El amigo, cada vez que me ve, me pide que le preste con acento, en el que desaparecen las rrr por lll, películas y más películas sobre la mafia.

Solo quiere películas de mafia.

Ya le pasé la trilogía de El padrino y le he prometido que cuando me devuelva Érase una vez en América le paso Uno de los nuestros y Casino.

Rechaza de plano, para mi sorpresa, la nueva versión de Scarface de Brian de Palma.

No le digo nada del Lucky Luciano, la cinta en la que el italiano Francesco Rosi cuenta el crepúsculo del famoso gángster italonorteamericano…

Me pregunto si le gustará Boardwalk Empire.

Aunque ahora todo el mundo enteraaado habla de Los miserables, la película. El musical plagado de estrellas de Hollywood que se exhibe en los cines.

Todo el mundo enteraaado habla de la película pero no de la novela que la inspira.

Y pienso que fue un escritor único, por raro, Victor Hugo.

Yo me quedo con El hombre que ríe, que también se trata de un libro demasiado grueso en páginas y al que hay que coger, como lo cogí yo, si se está enfermo y en cama. Alimentándose de calditos y yogures.

Lo digo porque hay que tener espíritu enfermo para enfrentarse a sus novelones.

Por aquello de la belleza del monstruo también recuerdo El jorobado de Nuestra Señora de París.

Los miserables la vi, no me he atrevido a leerla aún, por primera vez en televisión. Se trataba de una película francesa que, ahora, rastreando en Internet, me entero dirigió Jean-Paul Le Chanois. Recordaba a su protagonista, a quien hace de Jean Valjean, Jean Gabin, que fue siempre un actor por el que siento una extraña, si quieren compulsiva por estrafalaria fascinación.

La otra película que suena en estas navidades donde todo cambia, nada permanece, es el Hobbit. Tampoco la he visto. Y ni puñeteras ganas por verla pero sí que recuerdo cuando leí la novela.

Fue por la fiebre tolkeniana que sufrí tras el estreno de la hoy olvidada película de dibujos animados El señor de los anillos (Ralph Bakshi, 1978).

Pero la verdad sea dicha en esta plancha: en este periodo de transformaciones varias que sufro Tolkien me parece ahora otra cosa.

O cosita.

Debe ser la edad, que va descascarillando lo prescindible de la armadura que forja tu pasado.

La idea es recuperar la inocencia. La capacidad de asombro.

Asombro que sí encuentro cuando vuelvo a contemplar el Conan de Milius. Ya saben, la película protagonizada por ese actor de apellido impronunciable que fue gobernador de California.

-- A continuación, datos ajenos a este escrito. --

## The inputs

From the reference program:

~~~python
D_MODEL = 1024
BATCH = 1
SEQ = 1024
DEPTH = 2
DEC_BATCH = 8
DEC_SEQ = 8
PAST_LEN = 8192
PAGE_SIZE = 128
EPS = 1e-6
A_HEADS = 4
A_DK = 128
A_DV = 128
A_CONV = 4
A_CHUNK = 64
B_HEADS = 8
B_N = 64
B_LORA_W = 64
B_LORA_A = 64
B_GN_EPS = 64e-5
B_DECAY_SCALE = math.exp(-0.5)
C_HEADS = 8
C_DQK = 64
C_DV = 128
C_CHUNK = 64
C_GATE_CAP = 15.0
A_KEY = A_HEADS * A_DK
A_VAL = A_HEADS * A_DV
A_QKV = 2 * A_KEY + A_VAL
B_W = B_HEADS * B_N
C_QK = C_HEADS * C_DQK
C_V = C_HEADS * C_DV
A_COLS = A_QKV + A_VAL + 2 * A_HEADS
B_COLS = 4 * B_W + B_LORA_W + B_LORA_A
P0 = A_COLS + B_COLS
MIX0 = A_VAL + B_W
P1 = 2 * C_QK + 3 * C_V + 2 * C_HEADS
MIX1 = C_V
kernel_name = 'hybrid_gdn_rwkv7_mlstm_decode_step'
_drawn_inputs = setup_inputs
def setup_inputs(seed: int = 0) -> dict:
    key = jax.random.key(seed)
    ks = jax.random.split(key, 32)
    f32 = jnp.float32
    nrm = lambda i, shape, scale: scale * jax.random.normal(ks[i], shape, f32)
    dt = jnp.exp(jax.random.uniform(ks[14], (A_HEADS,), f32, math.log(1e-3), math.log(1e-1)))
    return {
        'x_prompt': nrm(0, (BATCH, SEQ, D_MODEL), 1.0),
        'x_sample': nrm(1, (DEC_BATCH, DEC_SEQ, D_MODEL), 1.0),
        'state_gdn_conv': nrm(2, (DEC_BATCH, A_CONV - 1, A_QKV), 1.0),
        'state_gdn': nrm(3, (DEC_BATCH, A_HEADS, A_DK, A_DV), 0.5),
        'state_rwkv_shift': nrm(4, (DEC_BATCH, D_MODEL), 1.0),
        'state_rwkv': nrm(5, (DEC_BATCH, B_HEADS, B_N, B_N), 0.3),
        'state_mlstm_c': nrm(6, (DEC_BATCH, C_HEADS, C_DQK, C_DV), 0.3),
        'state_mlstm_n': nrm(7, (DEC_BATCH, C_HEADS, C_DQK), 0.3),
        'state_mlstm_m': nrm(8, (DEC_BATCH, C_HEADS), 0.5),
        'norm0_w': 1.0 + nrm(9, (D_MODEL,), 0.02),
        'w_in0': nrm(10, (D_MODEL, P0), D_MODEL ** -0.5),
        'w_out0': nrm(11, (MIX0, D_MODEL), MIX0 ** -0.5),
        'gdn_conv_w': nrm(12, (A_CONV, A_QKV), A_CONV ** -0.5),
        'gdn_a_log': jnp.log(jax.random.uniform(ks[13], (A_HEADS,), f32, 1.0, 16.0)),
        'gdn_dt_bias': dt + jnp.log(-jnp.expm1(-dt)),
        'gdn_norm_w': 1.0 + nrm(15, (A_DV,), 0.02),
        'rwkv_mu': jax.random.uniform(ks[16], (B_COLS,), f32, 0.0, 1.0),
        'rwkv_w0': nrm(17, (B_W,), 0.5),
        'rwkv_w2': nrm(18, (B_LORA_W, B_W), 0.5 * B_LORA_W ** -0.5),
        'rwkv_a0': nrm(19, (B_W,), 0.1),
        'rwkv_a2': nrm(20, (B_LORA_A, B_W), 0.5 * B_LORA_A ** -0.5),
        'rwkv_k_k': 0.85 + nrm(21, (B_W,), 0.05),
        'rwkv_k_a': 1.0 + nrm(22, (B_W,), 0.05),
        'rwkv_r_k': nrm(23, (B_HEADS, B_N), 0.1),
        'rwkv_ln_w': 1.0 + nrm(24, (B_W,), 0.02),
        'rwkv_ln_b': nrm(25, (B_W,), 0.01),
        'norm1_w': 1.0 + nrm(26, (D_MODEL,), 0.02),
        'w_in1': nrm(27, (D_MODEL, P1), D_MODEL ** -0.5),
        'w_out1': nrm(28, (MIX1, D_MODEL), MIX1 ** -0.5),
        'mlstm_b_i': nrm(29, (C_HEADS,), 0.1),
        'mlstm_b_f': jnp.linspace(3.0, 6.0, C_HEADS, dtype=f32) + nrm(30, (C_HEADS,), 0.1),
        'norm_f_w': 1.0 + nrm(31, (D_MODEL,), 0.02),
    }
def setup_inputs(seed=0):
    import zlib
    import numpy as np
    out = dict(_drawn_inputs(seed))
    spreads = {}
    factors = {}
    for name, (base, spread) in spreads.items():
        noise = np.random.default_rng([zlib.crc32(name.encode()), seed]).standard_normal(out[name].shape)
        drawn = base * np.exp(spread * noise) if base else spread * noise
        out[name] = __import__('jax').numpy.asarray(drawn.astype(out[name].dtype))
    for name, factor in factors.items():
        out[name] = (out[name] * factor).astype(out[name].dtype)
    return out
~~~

En un inquietante viaje a mi pasado vuelvo a ver Desmadre a la americana, que fue la madre de todas aquellas cintas sobre universitarios con una idea fija en la cabeza: perder la virginidad.

¿Me río viendo Desmadre a la americana como la primera vez?

No.

Pero sí que sonrío.

Regreso, es inevitable, al Crack-Up:

Soy un hombre que piensa despacio, y se me ocurrió simultáneamente que de todas las fuerzas naturales, la vitalidad es la única incomunicable. En días en que la savia vital le llegaba a uno como un artículo libre de impuestos, uno trataba de distribuirlo –pero siempre sin éxito–; para seguir mezclando metáforas, la vitalidad nunca “aprende”. Se tiene o no se la tiene, igual que salud u ojos pardos u honor o voz de barítono.”

La chica que sisó Soy un bicho raro me guiñó el ojo.

(*) La imagen que acompaña estas líneas pertenece a El Golem (Carl Boese y Paul Wagener, 1920. El filme está basado en la novela El Golem de Gustav Meyrink.

Saludos, agitando las manos, desde este lado del ordenador.